We reported descriptive statistics for all variables and checked the normality using Shapiro-Wilk. We used a one-way analysis of variance (ANOVA) to compare physiological and temporal parameters during each event and within performing groups. In the case of violation of homogeneity of variance, we utilised alternative non-parametric statistics of Kruskal-Wallis H. We also used a three-way ANOVA to determine the effect between three performing groups and their interaction effect on BLa, EE, HR and RPE. We utilised SPSS 23 (Chicago, IL) and set the significance level to p < 0.05. To assess the practical significance of the findings, we computed an effect size for each analysis using the eta-squared statistics (η²).
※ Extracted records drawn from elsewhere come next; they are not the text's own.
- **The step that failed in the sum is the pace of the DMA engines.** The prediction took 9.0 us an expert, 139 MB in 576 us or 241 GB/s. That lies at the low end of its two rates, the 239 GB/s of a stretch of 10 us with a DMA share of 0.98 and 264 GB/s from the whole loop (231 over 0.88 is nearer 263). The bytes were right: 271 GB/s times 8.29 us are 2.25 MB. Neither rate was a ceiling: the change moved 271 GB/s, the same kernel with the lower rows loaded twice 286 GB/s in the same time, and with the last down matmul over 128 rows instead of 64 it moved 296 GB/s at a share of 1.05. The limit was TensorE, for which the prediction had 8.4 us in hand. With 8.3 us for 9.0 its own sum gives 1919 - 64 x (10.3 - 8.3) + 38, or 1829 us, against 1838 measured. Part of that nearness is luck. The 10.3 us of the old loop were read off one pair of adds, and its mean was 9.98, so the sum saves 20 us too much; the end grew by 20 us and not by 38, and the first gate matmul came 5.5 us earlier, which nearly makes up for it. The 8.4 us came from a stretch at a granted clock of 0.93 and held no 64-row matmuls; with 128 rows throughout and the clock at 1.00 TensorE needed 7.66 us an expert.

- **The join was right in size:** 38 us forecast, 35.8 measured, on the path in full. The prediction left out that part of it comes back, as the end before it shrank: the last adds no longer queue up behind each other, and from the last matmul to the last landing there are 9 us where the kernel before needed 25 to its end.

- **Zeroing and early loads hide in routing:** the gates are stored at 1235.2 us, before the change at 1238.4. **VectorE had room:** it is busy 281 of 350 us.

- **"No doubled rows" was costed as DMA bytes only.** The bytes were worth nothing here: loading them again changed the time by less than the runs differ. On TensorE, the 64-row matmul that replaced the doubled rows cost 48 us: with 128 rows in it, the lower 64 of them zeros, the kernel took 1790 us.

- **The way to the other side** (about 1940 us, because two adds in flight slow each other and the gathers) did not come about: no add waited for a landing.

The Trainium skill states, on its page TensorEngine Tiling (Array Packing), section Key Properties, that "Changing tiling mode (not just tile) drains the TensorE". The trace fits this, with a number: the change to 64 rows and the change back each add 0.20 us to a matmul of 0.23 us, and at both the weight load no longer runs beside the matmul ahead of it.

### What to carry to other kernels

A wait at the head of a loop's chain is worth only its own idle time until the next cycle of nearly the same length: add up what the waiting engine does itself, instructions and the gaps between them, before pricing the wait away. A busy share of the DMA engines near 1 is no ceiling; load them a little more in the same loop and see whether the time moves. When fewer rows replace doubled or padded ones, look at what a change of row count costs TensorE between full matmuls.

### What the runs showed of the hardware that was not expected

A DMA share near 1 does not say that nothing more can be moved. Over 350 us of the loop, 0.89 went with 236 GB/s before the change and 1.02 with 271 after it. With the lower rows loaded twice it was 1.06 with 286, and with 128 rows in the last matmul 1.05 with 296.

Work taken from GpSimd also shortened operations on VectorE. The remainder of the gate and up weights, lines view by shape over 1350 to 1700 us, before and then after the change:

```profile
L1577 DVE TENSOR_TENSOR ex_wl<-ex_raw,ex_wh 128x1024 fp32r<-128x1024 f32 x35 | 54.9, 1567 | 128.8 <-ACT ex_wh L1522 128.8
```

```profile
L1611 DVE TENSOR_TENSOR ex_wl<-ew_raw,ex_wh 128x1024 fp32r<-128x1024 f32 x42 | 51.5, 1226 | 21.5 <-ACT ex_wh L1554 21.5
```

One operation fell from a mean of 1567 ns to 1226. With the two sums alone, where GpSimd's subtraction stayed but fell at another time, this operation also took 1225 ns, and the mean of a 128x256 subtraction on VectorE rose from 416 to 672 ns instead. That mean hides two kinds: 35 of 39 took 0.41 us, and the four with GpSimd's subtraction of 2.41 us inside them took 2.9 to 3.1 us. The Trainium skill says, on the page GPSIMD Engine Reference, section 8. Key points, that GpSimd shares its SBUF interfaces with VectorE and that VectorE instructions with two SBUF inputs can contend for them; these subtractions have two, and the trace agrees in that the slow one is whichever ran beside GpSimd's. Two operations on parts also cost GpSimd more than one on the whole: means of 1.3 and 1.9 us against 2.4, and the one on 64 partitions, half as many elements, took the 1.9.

We also established the reproducibility of the time-motion analysis using Lin’s Concordance Coefficient28. Two participants were randomly chosen and analysed twice by the same researcher, and the technical error of measurement (TEM) for intra-evaluator test-retest was measured for the performance variables (rest and activity)29. To avoid retention of knowledge of the content, the retest analysis was conducted one month after the initial testing. TEM accuracy estimations are shown as 95% confidence limits using Equation 2 30.

$${\rm{Absolute}}\,{\rm{TEM}}=\sqrt{\frac{{\sum }^{}{{\rm{d}}}^{2}}{2{\rm{n}}}}$$
(2)

where: d is the deviations between the two measurements and n is the number of deviations. We then transformed the absolute TEM into relative TEM, to express the error in percentages, using Equation 3 31, where: VAV is the variable average value (expressed as the sum of the two measurements divided by two).

$${\rm{Relative}}\,{\rm{TEM}}=\frac{{\rm{TEM}}}{{\rm{VAV}}}\times 100$$
(3)

Practical implications

  • Experienced exergame players are less active than novice players.

  • Both aerobic and aerobic energy systems should be used in energy expenditure measurement of exergaming.

  • Short-term increase in physiological measures in exergames might happen because of unfamiliarity of players.